Let $G$ be a set and let $A \subseteq G$. Then the normal subgroup of $G$ generated by the set $A$ is $$\langle A \rangle ^N= \{ g_1a_1^{i_1}g_1^{-1} \dots g_ma_m^{i_m}g_m^{-1} \mid m \geq 0, a_j \in A, g_j \in G, i_j \in \{1,-1\}, \forall 1\leq j\leq m\}.$$
Show that $\langle A \rangle ^N$ is the intersection of all the normal subgroups of $G$ that contain $A$.
I showed that $\langle A \rangle ^N$ is minimal by the following argument: Suppose that $M$ is a normal subgroup of $H$ containing $A$. Then $N$ must contain $ga^ig^{-1}$ for all $g\in G$, $a\in A$ and $i\in \{1,-1\}$. in order to be normal and contain $A$, and $M$ must contain all products of such elements in order to be a subgroup of $G$. So $M$ must contain $\langle A \rangle^N$.
However, I am not sure what to do with this.

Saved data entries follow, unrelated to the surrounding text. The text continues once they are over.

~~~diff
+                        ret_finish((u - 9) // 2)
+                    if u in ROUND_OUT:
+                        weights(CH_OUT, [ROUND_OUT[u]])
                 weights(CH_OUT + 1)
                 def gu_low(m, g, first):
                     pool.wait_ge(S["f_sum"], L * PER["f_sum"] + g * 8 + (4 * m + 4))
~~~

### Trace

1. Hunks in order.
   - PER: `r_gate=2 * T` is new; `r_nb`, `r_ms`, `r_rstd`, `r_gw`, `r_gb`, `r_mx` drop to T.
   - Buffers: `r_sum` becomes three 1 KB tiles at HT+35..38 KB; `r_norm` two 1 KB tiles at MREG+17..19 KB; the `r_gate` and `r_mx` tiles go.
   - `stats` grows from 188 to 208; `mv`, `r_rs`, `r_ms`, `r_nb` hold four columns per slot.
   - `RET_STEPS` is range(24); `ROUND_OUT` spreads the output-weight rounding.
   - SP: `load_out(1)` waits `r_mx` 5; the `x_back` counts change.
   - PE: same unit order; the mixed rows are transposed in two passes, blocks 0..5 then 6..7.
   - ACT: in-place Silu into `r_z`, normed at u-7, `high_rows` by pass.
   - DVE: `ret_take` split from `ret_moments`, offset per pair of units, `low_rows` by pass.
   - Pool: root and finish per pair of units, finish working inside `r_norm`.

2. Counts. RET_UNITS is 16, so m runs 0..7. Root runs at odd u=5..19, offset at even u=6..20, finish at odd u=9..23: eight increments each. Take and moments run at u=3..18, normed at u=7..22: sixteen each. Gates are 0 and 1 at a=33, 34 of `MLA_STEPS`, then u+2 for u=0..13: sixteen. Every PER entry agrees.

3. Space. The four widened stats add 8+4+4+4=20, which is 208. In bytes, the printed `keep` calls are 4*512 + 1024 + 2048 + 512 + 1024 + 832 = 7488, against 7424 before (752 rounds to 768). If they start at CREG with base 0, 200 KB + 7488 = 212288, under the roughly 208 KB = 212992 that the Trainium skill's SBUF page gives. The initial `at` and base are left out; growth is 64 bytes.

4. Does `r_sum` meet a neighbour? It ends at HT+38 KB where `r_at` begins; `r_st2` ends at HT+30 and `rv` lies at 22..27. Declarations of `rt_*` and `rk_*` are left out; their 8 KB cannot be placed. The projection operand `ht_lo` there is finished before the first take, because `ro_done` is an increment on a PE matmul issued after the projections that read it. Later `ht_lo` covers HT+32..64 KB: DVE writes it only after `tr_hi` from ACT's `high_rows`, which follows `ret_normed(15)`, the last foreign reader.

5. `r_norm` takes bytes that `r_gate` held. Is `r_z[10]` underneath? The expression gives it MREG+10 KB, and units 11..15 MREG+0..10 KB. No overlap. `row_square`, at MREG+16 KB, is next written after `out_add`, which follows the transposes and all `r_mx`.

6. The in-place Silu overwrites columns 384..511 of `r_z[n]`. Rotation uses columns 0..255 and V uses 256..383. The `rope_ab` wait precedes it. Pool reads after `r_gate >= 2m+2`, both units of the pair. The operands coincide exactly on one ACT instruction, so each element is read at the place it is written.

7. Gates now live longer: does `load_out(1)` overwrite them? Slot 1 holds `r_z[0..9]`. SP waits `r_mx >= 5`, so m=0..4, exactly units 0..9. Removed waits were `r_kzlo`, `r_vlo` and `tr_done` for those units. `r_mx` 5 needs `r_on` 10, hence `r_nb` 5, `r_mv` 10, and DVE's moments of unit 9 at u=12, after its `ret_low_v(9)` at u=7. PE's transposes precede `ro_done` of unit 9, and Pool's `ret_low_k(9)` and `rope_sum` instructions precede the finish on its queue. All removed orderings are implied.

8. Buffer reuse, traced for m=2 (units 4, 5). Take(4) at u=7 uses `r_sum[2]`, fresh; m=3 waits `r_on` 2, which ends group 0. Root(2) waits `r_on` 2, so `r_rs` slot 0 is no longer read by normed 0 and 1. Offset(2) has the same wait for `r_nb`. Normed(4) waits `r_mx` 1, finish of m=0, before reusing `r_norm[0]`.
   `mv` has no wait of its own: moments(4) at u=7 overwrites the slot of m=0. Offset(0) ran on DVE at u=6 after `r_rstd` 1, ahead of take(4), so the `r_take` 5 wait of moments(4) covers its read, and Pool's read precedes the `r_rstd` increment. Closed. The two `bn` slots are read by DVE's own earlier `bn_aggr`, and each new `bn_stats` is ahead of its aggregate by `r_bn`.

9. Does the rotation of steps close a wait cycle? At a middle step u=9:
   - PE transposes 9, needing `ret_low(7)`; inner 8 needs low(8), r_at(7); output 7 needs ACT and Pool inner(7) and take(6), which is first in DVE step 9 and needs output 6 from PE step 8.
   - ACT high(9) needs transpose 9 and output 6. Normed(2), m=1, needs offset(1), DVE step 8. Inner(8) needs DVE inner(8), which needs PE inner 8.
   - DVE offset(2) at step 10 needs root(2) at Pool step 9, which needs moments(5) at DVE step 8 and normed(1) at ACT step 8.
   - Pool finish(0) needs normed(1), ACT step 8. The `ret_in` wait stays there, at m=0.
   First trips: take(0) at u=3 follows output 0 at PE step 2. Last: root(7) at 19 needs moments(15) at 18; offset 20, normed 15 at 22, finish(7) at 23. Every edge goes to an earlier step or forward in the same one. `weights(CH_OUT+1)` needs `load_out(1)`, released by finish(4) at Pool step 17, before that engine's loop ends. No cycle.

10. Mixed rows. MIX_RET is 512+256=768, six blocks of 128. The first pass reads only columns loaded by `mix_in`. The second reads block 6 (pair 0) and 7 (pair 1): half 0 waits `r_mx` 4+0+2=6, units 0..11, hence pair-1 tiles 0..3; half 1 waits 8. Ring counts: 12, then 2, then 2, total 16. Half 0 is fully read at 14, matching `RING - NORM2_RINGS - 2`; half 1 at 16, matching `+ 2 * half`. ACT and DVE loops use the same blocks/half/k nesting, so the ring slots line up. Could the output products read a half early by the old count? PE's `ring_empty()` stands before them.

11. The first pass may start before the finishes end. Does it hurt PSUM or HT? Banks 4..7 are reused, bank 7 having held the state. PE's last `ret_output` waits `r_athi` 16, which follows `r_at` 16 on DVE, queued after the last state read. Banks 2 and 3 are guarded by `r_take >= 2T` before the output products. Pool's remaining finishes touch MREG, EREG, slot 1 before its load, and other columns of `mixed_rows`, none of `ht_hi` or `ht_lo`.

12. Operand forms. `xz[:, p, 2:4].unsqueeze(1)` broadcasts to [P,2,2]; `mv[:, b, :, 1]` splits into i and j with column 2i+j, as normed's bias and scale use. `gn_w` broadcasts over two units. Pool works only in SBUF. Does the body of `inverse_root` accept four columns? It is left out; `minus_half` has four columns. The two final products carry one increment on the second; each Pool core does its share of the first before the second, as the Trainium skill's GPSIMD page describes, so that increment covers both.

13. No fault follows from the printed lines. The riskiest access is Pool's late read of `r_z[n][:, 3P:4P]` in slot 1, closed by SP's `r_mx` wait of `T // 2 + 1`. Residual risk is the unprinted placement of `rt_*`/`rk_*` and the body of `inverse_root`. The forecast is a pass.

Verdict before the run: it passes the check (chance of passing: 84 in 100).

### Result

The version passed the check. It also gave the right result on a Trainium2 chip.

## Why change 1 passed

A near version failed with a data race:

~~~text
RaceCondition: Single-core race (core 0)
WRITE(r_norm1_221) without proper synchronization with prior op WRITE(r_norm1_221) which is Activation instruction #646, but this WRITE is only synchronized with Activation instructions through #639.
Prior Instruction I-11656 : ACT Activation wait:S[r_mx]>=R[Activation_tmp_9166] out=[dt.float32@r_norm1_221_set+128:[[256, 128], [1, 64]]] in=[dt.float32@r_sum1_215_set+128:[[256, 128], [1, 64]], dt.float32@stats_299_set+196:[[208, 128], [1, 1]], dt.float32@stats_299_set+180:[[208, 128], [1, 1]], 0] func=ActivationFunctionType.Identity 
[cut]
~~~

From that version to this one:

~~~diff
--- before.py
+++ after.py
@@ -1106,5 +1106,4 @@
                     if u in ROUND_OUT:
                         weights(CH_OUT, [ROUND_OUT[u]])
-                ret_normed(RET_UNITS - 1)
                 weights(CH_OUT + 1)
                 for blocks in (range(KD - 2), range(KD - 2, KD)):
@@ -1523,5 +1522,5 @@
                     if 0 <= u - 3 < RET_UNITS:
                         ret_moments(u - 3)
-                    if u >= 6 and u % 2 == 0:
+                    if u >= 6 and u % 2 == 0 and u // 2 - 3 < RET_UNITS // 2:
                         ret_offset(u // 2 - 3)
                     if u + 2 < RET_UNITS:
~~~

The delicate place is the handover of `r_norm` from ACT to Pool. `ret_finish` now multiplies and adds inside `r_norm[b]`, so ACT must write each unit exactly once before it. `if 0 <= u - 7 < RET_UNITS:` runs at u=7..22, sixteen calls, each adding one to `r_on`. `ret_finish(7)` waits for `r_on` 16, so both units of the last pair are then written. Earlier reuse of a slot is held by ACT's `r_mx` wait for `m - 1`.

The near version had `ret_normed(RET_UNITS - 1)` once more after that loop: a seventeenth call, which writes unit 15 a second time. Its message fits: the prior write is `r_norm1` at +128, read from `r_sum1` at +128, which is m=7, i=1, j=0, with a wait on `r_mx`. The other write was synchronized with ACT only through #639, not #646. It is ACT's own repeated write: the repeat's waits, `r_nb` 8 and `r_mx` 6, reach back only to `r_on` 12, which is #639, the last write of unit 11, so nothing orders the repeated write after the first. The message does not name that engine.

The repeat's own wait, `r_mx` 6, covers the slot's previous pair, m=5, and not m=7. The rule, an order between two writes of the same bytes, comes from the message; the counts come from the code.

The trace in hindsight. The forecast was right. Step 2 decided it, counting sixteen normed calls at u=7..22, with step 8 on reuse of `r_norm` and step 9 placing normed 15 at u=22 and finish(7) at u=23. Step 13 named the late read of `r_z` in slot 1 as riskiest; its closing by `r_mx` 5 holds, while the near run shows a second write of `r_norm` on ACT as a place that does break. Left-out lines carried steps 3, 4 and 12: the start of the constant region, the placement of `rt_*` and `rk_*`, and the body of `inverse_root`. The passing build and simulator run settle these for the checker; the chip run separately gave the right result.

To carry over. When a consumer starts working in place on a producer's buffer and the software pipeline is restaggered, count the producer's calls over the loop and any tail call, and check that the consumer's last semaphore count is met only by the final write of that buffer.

How can I use this to conclude that $\displaystyle \langle A \rangle^N = \bigcap_{A\subseteq N \trianglelefteq G}N$? Note that I have not shown before that $\bigcap_{A\subseteq N \trianglelefteq G}N$ is minimal.
First, if $K\trianglelefteq G$, then $\displaystyle\bigcap_{A\subseteq N \trianglelefteq G}N\subseteq K$ since $K$ is actually one of the sets in the intersection. In particular $\displaystyle\bigcap_{A\subseteq N \trianglelefteq G}N \subseteq\langle A \rangle^N$. Also, since $\langle A \rangle^N$ is minimal, we have that $\langle A \rangle^N \subseteq \displaystyle\bigcap_{A\subseteq N \trianglelefteq G}N$. So you have your result. (Note that you have to show that the intersection of normal subgroups is a normal subgroup)